** Stored records **
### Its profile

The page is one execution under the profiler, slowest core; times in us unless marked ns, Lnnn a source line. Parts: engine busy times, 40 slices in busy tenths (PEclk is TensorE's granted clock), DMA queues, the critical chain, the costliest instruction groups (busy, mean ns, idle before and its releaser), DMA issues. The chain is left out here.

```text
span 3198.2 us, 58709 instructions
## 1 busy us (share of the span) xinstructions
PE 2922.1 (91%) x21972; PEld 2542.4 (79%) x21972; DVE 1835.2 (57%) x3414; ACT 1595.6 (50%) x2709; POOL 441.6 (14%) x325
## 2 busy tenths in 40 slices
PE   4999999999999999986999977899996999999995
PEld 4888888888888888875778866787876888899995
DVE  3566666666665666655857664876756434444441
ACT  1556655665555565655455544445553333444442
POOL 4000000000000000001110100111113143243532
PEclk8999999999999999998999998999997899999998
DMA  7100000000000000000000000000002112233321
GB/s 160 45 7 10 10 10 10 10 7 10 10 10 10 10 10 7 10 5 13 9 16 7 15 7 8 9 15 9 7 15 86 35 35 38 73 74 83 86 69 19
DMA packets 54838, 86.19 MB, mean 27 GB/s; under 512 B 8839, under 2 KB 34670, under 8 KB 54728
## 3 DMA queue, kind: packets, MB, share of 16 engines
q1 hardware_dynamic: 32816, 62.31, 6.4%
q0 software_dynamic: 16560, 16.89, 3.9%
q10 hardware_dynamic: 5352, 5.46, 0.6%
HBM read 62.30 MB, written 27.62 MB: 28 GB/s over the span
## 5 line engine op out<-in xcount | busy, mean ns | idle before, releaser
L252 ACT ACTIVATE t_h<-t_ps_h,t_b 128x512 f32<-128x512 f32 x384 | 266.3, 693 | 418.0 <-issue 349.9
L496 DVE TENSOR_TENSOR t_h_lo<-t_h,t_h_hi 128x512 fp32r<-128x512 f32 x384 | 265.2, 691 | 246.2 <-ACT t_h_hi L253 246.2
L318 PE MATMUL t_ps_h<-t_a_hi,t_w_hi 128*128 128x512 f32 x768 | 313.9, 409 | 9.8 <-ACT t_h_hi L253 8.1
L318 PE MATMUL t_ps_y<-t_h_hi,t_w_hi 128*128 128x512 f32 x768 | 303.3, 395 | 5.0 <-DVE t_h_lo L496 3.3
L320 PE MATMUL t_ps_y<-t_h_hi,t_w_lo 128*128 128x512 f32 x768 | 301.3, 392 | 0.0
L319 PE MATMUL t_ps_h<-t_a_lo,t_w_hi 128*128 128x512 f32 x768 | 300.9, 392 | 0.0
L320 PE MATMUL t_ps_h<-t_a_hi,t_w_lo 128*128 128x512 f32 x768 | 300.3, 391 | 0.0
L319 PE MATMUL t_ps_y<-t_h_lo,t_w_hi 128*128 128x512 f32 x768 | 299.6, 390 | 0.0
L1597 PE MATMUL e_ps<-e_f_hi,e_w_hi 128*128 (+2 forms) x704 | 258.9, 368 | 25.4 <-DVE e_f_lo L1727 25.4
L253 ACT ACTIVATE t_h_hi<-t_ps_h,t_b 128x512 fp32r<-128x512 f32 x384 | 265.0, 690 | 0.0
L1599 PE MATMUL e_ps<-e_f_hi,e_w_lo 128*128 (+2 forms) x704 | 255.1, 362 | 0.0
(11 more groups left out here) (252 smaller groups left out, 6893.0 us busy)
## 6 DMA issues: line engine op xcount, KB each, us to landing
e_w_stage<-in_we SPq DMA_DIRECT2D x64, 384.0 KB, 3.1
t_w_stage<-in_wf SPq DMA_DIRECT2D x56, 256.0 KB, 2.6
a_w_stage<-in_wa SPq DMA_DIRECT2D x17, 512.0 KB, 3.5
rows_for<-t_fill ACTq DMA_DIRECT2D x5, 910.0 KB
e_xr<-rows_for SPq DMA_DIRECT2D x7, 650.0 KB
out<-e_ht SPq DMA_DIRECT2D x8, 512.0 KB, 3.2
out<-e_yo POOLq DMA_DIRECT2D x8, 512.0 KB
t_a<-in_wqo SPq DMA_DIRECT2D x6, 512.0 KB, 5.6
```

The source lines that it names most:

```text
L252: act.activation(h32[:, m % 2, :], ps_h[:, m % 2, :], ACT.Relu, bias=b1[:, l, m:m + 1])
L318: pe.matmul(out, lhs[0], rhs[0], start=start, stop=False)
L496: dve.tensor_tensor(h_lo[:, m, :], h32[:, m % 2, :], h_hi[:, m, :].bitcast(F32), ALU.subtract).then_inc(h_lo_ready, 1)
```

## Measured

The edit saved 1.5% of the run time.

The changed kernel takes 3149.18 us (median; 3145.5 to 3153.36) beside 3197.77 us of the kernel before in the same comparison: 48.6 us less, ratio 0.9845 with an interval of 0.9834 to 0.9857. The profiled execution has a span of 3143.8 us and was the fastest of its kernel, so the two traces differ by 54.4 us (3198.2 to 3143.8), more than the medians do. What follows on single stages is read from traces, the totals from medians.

* * *

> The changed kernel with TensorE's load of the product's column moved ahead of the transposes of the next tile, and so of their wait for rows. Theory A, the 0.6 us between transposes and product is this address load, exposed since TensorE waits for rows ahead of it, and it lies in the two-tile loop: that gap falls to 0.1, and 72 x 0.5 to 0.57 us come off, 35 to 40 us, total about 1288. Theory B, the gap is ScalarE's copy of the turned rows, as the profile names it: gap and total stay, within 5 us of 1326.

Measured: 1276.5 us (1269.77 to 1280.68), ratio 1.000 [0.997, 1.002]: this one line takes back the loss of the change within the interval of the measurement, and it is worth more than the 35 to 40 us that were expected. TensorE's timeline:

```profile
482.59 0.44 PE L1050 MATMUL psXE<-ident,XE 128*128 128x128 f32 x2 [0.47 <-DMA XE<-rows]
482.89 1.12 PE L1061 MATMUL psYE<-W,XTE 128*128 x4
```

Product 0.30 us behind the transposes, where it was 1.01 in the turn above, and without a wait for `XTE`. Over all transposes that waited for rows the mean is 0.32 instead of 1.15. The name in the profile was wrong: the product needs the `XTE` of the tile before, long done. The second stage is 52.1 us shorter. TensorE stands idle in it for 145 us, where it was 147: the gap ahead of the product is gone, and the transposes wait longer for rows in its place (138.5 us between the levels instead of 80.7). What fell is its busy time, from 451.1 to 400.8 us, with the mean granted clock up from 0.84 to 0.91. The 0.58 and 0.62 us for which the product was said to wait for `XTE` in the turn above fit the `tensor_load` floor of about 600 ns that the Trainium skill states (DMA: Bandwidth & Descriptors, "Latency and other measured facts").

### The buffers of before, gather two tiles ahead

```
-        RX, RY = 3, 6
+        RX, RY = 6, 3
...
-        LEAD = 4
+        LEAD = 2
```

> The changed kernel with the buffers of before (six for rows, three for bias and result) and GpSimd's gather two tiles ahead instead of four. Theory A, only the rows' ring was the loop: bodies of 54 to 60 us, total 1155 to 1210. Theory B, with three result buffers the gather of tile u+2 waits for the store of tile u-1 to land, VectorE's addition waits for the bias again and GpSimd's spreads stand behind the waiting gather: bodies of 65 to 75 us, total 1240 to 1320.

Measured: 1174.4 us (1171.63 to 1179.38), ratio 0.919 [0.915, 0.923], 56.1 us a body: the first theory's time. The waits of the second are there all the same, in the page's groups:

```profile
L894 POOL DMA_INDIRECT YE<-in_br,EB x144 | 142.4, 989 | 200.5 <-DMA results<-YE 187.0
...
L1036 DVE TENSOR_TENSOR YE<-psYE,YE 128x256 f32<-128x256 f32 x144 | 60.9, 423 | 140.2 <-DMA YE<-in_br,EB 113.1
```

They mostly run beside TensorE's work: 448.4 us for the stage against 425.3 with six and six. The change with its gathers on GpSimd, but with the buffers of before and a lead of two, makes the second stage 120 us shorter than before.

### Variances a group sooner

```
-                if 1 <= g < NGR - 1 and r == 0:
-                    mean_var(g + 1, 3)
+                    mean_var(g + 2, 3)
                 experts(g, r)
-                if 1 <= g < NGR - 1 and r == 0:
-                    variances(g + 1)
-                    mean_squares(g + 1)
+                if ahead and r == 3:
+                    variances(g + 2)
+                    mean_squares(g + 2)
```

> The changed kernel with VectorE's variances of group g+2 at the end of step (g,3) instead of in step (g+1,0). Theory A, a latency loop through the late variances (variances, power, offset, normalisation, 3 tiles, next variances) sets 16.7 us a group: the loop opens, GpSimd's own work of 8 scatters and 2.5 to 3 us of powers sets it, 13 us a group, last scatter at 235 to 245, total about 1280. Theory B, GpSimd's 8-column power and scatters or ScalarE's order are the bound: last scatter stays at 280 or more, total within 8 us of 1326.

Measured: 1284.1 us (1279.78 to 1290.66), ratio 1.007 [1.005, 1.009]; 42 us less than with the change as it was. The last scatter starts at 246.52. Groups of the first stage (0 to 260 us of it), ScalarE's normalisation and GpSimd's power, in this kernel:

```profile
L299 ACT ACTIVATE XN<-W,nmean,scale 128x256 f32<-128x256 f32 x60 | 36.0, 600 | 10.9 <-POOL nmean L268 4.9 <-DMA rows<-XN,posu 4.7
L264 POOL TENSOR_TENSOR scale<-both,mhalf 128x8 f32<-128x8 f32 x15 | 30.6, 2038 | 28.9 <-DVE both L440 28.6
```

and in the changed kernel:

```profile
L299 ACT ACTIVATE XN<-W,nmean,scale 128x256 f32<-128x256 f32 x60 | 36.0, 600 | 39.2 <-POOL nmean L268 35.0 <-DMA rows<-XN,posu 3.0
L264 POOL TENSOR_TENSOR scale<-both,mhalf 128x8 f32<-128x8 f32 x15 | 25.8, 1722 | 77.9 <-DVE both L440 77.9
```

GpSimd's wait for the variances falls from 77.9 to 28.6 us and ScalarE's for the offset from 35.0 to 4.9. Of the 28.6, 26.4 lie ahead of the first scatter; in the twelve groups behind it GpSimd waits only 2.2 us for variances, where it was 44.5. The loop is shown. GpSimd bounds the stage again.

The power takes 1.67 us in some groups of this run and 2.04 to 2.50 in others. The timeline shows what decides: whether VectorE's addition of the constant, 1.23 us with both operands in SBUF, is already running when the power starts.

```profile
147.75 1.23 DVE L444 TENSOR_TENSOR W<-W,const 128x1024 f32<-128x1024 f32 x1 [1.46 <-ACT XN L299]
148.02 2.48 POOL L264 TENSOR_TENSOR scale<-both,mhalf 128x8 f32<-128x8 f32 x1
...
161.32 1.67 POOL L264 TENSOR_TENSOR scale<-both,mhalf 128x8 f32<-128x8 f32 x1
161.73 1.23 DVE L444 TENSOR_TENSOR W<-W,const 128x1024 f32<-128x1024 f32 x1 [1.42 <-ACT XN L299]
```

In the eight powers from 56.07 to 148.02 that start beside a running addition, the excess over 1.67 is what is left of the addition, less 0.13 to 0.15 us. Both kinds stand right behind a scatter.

** Try it **
Go through the records above. Copy each line in which the string "packets" appears.

** Response to this task **
DMA packets 54838, 86.19 MB, mean 27 GB/s; under 512 B 8839, under 2 KB 34670, under 8 KB 54728
## 3 DMA queue, kind: packets, MB, share of 16 engines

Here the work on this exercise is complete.